Needless to say, project design was nationalised and collectivised in the Soviet Union, where private enterprise was precluded. The creation of project design organisations for the Estonian SSR already began during the Second World War in the rear area in Russia. The post-war years of industrial project design in the Estonian SSR were primarily devoted to the restoration and development of the oil shale industry, which was designated as a high priority branch of the economy. Although the structure of the ministries in the union republics copied the corresponding structure in the Soviet Union, the People’s Commissariat for the Oil Shale and Chemical Industry was established for the Estonian SSR as an exception. Within this People’s Commissariat, a small Teadusliku Uurimise ja Projekteerimise Instituut (TUPI, Institute for Scientific Research and Project Design), which was later to become Eesti Tööstusprojekt, was established in Leningrad in 1944.

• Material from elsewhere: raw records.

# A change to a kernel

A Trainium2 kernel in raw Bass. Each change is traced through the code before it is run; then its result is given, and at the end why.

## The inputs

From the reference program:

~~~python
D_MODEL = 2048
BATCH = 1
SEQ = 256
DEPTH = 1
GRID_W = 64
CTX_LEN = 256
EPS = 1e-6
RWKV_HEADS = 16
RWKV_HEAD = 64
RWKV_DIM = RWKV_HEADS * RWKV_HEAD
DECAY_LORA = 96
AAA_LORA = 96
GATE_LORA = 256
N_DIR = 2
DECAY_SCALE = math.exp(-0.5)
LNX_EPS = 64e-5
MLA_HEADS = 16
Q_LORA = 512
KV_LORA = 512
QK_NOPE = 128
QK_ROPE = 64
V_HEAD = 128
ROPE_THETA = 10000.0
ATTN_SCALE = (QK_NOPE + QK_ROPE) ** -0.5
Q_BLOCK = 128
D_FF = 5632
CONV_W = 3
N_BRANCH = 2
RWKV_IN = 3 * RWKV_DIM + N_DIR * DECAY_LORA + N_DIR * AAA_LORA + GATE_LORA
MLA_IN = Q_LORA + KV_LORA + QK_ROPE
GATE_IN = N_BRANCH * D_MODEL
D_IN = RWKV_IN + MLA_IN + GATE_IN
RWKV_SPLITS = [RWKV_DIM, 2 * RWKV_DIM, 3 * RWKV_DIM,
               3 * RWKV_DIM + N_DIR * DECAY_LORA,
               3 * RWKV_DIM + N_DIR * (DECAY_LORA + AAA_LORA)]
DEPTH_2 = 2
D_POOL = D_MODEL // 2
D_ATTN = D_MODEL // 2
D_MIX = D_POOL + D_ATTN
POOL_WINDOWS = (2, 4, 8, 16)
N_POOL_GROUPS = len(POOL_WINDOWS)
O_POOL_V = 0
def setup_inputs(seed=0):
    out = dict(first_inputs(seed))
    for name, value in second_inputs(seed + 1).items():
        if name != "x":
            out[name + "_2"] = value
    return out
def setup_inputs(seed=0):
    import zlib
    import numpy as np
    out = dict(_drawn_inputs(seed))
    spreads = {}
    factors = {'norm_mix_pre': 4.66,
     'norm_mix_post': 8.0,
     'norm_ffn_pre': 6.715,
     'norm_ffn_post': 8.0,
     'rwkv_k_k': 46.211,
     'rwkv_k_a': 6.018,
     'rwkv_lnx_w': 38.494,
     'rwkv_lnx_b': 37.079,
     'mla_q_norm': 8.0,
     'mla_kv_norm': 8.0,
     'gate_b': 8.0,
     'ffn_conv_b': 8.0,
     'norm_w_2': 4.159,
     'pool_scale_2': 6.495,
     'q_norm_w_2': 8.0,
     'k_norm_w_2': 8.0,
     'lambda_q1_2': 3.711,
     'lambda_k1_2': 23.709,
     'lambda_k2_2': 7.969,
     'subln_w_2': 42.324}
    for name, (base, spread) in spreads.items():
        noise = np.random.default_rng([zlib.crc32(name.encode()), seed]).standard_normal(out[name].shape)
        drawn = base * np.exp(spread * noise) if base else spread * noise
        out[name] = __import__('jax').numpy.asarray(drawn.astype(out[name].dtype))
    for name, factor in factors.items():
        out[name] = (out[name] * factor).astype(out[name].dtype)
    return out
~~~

In the initial years, the primary activity of the Institute’s engineers was the restoration of the oil shale industry, which had been damaged in the war. Their role was more to oversee construction supervision rather than project design in restoring mines and oil factories. Union-wide project design institutes nevertheless assumed the leading role in designing the projects for large, important new objects in the oil shale basin – mines, quarries, oil factories, electric power stations, workers’ settlements, the Kohtla-Järve gasworks, the Leningrad gas pipeline, and other such objects. The Eesti Tööstusprojekt institute for designing the projects for industrial buildings was formed out of the hitherto existing TUPI project design department according to a directive issued by the ESSR National Economy Council in 1958. A total of 680 people were on the Institute’s payroll by 1960. The institution had grown to become a large project design organisation on the scale of Estonia. It worked on designing projects for widely varied industrial complexes in Estonia, and from time to time outside of Estonia as well. It based its work on technology and equipment that had been worked out in Russia. In addition to various facilities, Tööstusprojekt also designed numerous public buildings starting from the 1960s.

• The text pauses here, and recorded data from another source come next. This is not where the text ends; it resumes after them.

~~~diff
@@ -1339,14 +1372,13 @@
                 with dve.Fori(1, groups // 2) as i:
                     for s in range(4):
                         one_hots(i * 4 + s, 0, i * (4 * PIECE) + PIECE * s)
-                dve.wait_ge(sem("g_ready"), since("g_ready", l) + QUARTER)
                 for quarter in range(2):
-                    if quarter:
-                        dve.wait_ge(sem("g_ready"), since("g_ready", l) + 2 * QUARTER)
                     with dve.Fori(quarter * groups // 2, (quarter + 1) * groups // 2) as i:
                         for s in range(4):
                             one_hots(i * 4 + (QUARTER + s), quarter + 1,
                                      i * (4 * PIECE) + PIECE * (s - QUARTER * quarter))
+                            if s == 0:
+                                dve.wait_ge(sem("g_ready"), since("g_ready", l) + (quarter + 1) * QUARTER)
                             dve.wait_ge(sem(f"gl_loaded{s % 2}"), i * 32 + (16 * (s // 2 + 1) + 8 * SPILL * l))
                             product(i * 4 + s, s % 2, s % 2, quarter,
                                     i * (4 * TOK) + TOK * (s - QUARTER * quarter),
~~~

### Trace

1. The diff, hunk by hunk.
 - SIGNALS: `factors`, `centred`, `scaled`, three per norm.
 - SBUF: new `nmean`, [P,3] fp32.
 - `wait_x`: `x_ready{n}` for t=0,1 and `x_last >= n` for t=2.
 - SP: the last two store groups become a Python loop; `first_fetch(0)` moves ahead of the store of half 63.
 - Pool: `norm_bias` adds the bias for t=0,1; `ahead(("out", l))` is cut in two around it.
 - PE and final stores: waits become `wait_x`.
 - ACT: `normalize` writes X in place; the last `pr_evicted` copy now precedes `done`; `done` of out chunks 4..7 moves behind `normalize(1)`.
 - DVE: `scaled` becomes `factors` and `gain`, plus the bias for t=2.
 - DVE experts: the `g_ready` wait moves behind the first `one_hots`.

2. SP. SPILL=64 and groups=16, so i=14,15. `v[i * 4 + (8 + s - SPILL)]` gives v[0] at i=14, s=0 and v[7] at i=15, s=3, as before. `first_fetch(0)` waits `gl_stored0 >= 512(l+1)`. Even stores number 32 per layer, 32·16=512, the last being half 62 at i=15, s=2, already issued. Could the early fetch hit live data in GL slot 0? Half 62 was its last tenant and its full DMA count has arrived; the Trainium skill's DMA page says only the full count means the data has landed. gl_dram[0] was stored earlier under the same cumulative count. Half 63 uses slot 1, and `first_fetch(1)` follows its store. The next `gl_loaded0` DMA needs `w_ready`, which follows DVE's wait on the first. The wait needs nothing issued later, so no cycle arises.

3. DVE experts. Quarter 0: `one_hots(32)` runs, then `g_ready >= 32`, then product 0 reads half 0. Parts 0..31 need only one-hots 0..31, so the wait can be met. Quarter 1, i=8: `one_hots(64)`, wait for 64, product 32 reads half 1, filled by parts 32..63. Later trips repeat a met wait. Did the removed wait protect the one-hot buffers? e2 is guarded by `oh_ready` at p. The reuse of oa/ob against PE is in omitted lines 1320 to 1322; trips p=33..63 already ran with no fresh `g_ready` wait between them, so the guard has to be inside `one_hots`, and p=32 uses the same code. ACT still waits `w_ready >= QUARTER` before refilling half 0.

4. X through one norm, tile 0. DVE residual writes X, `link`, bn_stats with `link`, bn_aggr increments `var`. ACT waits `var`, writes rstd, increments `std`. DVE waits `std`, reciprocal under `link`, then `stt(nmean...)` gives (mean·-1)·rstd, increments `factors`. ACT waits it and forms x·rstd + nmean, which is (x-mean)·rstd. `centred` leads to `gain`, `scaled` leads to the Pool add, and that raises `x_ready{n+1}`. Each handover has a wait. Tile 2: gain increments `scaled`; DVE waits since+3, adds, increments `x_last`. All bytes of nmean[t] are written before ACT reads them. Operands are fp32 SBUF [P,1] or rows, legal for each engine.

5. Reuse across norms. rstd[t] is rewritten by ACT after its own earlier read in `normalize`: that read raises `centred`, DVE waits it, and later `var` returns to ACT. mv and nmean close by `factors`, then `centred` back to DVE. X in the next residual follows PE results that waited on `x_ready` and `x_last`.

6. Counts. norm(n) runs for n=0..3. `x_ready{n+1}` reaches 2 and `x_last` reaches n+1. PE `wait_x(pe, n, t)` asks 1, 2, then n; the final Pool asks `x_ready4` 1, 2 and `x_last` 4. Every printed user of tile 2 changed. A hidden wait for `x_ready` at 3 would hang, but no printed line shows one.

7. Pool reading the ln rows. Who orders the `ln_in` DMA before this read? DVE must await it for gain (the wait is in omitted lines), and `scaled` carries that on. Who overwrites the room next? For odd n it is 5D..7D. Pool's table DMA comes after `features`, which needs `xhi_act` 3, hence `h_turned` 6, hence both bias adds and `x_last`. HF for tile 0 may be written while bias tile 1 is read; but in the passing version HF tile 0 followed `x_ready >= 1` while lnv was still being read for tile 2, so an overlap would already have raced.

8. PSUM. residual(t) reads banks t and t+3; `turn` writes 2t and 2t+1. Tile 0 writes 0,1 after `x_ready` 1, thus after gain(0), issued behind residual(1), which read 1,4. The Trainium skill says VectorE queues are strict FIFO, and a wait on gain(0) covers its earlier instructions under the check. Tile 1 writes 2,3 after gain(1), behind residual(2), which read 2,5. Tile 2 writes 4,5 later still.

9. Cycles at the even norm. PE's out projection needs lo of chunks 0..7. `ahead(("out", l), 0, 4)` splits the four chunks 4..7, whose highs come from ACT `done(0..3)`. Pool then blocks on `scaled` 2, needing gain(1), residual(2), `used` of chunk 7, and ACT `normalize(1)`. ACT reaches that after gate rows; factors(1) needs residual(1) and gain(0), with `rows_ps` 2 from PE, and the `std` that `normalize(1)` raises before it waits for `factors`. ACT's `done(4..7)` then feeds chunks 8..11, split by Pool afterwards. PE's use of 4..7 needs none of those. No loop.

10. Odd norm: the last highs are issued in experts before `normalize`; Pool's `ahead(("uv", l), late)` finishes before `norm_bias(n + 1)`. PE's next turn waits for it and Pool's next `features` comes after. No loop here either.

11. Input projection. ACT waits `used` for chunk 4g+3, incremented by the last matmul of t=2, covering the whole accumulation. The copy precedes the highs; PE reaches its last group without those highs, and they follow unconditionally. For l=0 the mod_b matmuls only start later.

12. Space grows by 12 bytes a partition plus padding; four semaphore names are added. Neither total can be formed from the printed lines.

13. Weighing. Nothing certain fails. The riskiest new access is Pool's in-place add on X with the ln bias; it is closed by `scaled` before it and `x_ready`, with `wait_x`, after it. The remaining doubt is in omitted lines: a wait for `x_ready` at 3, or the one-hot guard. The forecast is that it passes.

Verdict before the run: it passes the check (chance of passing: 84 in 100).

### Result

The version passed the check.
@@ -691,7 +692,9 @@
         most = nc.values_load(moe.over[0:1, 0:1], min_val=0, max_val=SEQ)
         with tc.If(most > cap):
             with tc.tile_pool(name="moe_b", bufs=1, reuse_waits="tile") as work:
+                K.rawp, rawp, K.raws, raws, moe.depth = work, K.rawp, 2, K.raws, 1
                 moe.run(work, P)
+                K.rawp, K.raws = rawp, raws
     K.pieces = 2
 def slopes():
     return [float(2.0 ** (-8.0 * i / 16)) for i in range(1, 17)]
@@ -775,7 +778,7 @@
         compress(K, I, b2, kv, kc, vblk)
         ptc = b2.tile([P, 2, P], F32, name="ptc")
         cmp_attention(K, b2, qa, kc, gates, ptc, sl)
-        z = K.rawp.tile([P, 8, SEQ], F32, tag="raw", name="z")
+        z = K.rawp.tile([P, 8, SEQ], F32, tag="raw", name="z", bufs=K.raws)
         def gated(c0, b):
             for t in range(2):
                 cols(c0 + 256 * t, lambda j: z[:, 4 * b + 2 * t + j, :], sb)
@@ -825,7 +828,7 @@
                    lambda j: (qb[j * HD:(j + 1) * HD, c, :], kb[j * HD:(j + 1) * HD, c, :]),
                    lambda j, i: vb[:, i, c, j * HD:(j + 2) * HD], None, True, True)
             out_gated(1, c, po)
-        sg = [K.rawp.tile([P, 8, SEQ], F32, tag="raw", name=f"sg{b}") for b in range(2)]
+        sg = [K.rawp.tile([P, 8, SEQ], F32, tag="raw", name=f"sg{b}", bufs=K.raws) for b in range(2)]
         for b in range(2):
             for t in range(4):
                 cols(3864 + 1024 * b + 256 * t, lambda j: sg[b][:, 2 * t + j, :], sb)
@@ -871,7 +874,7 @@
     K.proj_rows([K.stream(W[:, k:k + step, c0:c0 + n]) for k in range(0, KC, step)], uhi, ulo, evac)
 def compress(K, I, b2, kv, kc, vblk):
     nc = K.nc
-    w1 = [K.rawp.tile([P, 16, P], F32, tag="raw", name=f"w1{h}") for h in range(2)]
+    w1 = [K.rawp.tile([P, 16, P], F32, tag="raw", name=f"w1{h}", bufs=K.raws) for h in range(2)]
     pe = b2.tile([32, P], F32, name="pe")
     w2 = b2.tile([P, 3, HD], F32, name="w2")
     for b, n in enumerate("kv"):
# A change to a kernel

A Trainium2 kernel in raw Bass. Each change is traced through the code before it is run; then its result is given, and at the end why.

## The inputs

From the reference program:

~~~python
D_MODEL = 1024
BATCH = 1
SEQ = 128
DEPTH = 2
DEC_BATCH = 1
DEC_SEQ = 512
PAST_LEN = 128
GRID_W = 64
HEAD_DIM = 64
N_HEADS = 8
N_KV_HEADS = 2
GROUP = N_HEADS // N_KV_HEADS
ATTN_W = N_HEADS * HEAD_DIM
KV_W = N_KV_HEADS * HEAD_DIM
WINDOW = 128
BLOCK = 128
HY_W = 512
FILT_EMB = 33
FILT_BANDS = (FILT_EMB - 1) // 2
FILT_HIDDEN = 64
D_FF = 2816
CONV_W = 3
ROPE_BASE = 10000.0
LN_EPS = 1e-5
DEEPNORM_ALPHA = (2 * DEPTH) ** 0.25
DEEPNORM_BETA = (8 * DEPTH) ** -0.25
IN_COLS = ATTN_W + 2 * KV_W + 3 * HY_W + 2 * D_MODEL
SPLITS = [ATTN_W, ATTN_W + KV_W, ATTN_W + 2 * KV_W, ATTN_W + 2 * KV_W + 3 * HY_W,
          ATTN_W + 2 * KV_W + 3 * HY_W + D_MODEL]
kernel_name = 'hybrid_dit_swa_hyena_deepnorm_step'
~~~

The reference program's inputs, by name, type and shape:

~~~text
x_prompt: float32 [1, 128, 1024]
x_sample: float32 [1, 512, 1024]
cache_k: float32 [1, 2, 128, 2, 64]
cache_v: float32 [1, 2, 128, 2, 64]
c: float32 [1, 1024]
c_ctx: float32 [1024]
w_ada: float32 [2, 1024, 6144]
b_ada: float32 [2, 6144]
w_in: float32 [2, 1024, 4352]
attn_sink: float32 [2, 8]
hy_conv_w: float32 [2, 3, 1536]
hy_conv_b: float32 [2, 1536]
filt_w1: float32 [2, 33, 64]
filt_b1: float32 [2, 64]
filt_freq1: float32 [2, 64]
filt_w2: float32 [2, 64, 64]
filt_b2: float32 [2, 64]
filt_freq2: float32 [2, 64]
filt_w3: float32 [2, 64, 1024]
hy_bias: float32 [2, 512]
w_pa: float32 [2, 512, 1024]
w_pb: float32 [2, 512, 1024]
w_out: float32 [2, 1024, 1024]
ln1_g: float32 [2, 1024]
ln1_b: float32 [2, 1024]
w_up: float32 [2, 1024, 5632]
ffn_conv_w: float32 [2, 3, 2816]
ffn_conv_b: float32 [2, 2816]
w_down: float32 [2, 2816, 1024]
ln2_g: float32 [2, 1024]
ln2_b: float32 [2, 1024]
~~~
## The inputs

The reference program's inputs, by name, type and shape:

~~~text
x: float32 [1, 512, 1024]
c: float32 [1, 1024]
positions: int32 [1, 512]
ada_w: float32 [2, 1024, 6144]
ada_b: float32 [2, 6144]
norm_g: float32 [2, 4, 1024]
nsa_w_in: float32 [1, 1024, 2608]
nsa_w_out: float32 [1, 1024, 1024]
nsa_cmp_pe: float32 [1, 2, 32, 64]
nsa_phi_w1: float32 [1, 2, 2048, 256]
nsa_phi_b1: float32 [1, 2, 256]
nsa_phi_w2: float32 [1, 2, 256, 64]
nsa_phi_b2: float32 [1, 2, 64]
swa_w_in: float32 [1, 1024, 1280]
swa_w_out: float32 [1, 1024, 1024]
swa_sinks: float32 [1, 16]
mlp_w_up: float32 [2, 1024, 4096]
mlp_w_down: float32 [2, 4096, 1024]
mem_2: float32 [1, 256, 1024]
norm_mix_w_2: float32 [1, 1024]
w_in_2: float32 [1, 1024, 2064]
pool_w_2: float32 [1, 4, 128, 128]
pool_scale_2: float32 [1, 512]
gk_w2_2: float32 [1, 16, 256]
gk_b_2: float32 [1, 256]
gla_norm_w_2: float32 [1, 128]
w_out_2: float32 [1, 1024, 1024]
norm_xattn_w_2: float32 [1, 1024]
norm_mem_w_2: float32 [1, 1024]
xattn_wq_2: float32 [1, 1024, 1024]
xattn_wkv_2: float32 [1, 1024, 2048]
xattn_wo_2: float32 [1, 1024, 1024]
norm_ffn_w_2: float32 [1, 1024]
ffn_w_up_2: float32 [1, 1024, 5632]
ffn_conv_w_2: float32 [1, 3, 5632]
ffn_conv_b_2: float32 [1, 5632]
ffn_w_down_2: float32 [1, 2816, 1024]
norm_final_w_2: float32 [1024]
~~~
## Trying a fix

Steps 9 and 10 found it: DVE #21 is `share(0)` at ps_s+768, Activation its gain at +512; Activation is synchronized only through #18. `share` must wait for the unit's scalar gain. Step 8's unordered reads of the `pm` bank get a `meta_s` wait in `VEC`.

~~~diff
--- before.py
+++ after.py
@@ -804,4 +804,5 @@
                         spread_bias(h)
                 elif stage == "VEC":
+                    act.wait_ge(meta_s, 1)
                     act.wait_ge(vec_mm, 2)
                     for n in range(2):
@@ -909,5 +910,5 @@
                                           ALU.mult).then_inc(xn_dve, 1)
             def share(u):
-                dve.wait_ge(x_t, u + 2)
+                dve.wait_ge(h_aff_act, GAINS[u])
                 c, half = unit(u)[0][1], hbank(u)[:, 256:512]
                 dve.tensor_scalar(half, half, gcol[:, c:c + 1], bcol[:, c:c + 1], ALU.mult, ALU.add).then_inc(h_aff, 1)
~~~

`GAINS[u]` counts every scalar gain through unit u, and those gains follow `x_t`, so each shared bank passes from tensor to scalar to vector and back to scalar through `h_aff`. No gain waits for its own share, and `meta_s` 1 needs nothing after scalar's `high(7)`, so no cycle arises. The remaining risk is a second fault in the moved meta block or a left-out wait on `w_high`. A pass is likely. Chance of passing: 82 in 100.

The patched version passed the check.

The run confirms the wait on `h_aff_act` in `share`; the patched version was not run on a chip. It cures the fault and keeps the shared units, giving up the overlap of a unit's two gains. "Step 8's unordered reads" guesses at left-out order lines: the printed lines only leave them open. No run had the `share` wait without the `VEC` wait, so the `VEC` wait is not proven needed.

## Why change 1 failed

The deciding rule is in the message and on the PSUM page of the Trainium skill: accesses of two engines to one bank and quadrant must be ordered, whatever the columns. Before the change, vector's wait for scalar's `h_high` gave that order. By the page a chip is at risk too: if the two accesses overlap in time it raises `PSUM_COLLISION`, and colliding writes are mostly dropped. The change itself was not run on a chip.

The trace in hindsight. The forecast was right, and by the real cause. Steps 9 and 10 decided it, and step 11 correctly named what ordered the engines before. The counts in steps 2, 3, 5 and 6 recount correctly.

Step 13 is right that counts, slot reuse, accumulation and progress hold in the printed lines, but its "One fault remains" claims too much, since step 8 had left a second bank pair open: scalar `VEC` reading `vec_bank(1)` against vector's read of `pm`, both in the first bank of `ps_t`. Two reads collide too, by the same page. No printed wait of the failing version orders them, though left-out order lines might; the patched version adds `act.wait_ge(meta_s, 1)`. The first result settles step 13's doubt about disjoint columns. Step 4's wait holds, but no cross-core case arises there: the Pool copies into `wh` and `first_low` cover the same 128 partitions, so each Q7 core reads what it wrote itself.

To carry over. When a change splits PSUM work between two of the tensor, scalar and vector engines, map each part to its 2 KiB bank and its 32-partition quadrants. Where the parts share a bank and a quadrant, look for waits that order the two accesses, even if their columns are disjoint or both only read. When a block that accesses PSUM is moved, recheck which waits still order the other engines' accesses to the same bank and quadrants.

After the mid-1950s, when the number of its employees grew rapidly, the relative proportion of architects and engineers who had graduated from Tallinn’s Polytechnical Institute (TPI), which was the primary seedbed for the Institute’s employees, increased to the same degree. Starting from the latter half of the 1950s, architects educated at the Estonian State Institute of Art started being hired in addition to TPI graduates. Interior architects started joining the Institute in 1963.

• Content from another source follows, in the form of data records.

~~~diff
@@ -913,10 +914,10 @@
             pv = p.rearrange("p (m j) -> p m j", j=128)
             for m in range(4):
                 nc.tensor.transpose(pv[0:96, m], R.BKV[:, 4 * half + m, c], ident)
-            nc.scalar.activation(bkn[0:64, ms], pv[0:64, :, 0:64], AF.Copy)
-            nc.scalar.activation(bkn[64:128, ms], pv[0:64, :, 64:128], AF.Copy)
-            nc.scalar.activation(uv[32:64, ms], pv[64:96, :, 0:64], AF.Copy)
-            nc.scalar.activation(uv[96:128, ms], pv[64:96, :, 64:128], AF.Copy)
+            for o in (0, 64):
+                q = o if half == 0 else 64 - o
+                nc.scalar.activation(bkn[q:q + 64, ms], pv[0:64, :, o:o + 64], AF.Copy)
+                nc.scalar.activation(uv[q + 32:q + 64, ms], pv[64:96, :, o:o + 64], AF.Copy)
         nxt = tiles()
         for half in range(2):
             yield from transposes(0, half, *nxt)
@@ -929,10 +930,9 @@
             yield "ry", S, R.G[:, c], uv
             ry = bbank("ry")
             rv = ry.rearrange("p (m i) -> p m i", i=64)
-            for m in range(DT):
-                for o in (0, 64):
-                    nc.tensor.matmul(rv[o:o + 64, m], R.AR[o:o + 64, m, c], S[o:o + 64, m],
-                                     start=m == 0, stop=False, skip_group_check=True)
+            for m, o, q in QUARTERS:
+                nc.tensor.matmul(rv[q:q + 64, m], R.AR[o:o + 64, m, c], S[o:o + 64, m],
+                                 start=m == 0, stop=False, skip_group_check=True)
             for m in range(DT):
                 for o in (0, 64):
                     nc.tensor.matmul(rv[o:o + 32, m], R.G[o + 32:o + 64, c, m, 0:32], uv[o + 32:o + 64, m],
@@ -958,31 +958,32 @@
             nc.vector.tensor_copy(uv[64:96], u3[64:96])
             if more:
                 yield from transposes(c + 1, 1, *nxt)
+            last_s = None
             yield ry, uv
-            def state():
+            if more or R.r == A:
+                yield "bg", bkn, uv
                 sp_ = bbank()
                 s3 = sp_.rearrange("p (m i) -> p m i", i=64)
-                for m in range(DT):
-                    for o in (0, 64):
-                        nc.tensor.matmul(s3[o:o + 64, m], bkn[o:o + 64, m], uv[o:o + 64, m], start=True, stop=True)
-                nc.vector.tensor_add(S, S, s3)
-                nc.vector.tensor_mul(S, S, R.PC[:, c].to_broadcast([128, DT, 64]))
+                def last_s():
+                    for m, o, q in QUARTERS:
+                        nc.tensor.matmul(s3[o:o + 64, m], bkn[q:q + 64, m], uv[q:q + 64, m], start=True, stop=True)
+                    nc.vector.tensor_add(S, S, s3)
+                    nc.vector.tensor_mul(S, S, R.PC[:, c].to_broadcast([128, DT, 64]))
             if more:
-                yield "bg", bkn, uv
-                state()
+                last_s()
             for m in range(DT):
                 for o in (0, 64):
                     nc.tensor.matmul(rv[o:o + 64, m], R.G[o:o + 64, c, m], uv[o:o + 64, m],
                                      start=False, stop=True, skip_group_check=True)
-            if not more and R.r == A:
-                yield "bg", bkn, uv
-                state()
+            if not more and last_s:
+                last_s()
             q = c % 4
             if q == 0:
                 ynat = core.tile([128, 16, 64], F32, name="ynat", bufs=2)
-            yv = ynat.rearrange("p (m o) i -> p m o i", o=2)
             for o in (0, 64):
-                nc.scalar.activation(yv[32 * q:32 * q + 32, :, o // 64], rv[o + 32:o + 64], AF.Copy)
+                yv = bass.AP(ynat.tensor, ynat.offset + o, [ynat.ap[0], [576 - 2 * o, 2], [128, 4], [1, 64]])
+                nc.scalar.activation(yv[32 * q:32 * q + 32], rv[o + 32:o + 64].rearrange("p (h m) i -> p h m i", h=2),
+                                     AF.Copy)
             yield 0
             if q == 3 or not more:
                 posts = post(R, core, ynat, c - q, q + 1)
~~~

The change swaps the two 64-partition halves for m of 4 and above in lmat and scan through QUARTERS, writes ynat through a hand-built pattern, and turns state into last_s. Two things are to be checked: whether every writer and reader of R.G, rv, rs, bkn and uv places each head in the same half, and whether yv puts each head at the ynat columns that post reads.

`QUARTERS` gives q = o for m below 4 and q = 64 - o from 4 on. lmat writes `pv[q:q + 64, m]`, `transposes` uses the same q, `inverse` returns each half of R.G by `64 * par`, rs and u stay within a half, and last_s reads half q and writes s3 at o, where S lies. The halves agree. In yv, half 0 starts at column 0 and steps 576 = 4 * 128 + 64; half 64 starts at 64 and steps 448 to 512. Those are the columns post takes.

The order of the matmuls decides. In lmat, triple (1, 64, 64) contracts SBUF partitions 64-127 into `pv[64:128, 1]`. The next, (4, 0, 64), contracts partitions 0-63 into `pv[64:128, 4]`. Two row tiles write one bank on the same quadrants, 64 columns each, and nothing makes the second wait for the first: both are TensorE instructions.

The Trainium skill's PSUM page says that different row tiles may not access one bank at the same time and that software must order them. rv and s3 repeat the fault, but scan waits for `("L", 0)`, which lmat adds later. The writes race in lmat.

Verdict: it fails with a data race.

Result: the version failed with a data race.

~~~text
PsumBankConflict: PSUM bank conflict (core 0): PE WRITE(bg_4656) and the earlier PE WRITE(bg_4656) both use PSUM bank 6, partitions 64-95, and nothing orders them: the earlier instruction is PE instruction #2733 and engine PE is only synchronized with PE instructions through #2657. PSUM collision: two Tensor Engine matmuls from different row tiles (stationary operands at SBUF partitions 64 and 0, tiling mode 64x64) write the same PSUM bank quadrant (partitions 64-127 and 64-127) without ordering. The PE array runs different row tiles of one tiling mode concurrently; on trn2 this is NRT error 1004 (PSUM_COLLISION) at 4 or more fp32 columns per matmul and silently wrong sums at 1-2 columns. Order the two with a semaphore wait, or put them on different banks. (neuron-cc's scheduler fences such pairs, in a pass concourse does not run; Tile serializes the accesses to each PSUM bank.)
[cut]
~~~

In the 1950s, architects and engineers who had newly graduated from TPI started playing an ever-increasing role in project design, construction, and management of industry. It is precisely that generation of architects and engineers, who started working in the 1950s, which shaped Tööstusprojekt as it grew from a small project design institute into a large project design organisation that planned industries and industrial complexes throughout Estonia. That same generation carried out the industrialisation and standardisation of construction that characterised the entire subsequent Soviet period. That generation increased the volumes of construction activity to an unprecedentedly large scale. That generation also remained in the leading position in project design and managing the industries of the Estonian SSR until the 1980s, when the negative aspects of stagnation, the wasting of natural resources, and technical backwardness caused by the planned economy emerged to an ever-greater extent.